- [Exercise directions]:
Provide again, from the entries below, every line from the one containing "- The other" through the one containing "prediction was wrong.**", exactly as written, and no other line.

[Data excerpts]
------------

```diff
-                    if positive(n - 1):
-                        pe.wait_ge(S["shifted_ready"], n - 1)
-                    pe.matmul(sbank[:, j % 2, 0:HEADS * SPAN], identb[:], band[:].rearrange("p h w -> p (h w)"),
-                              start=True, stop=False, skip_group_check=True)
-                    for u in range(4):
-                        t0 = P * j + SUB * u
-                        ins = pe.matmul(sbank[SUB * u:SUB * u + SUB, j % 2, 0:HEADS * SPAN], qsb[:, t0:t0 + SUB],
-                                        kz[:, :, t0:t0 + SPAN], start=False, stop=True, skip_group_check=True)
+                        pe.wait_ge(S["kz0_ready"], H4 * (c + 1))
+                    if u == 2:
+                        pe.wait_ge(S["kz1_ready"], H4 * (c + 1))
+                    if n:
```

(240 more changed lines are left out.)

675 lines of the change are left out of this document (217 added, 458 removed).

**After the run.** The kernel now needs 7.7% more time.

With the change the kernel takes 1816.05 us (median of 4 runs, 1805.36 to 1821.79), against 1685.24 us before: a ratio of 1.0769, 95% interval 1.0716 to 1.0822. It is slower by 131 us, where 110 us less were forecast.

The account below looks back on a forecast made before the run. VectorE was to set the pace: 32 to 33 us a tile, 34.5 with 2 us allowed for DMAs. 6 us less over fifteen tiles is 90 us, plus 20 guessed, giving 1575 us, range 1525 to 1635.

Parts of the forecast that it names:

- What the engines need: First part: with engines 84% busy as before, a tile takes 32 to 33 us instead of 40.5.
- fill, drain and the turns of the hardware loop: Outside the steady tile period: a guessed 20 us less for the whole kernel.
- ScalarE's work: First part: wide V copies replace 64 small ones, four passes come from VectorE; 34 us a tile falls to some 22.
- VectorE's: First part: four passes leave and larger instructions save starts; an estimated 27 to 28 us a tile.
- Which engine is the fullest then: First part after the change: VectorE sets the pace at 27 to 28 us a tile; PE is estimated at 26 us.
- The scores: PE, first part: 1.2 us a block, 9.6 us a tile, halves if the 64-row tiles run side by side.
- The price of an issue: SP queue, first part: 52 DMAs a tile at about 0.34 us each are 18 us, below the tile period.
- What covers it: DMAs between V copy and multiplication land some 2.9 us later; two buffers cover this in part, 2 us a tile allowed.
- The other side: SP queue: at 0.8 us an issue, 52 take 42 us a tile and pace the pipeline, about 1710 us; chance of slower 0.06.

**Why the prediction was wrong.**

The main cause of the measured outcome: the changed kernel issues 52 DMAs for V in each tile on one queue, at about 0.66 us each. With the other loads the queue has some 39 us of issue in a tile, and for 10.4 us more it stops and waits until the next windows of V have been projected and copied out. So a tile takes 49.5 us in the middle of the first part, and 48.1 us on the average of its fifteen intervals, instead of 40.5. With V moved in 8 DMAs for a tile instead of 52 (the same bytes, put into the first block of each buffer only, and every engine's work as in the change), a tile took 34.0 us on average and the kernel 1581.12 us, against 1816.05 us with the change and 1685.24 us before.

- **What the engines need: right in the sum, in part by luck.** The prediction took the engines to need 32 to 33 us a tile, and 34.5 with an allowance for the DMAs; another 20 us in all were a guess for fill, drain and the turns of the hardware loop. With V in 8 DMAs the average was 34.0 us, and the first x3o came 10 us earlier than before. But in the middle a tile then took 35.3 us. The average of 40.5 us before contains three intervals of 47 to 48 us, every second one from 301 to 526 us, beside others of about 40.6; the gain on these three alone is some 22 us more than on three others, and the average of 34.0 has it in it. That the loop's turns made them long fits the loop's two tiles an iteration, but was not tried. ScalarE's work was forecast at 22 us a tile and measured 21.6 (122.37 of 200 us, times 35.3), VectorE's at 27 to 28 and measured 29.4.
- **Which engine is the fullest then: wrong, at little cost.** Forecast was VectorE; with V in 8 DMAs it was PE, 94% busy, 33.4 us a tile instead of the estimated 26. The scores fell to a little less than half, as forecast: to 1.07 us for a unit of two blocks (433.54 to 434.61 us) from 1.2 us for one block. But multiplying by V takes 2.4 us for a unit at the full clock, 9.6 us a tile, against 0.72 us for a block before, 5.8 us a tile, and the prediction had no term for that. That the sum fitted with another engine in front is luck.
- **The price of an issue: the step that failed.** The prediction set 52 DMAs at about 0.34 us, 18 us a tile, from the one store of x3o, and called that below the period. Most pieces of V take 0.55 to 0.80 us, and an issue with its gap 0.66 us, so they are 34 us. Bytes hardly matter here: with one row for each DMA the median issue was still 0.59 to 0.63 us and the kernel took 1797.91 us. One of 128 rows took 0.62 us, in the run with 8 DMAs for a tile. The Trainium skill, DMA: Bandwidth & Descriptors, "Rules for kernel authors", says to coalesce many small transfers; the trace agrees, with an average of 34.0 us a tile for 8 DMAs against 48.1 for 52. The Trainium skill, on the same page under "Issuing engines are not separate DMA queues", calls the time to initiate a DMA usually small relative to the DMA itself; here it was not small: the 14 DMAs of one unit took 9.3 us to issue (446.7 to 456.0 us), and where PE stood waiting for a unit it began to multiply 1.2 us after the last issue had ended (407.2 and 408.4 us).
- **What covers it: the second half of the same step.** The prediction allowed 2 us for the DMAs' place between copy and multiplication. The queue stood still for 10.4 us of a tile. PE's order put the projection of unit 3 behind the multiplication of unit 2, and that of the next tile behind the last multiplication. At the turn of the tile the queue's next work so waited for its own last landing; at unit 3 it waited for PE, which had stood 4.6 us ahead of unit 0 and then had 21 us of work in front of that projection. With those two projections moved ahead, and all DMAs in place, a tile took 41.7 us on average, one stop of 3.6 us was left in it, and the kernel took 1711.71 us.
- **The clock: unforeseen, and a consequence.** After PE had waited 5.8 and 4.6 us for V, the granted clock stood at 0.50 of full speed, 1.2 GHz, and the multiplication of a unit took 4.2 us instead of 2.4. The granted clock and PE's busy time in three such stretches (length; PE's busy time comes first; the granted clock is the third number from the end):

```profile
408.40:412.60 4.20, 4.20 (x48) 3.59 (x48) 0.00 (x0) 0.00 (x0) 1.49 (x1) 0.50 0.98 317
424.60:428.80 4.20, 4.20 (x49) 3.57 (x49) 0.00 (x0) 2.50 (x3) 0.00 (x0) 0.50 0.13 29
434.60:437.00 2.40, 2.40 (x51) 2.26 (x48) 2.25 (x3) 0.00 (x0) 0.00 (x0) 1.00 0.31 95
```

------------

- [Reply to the task]:
- The other side: SP queue: at 0.8 us an issue, 52 take 42 us a tile and pace the pipeline, about 1710 us; chance of slower 0.06.

**Why the prediction was wrong.**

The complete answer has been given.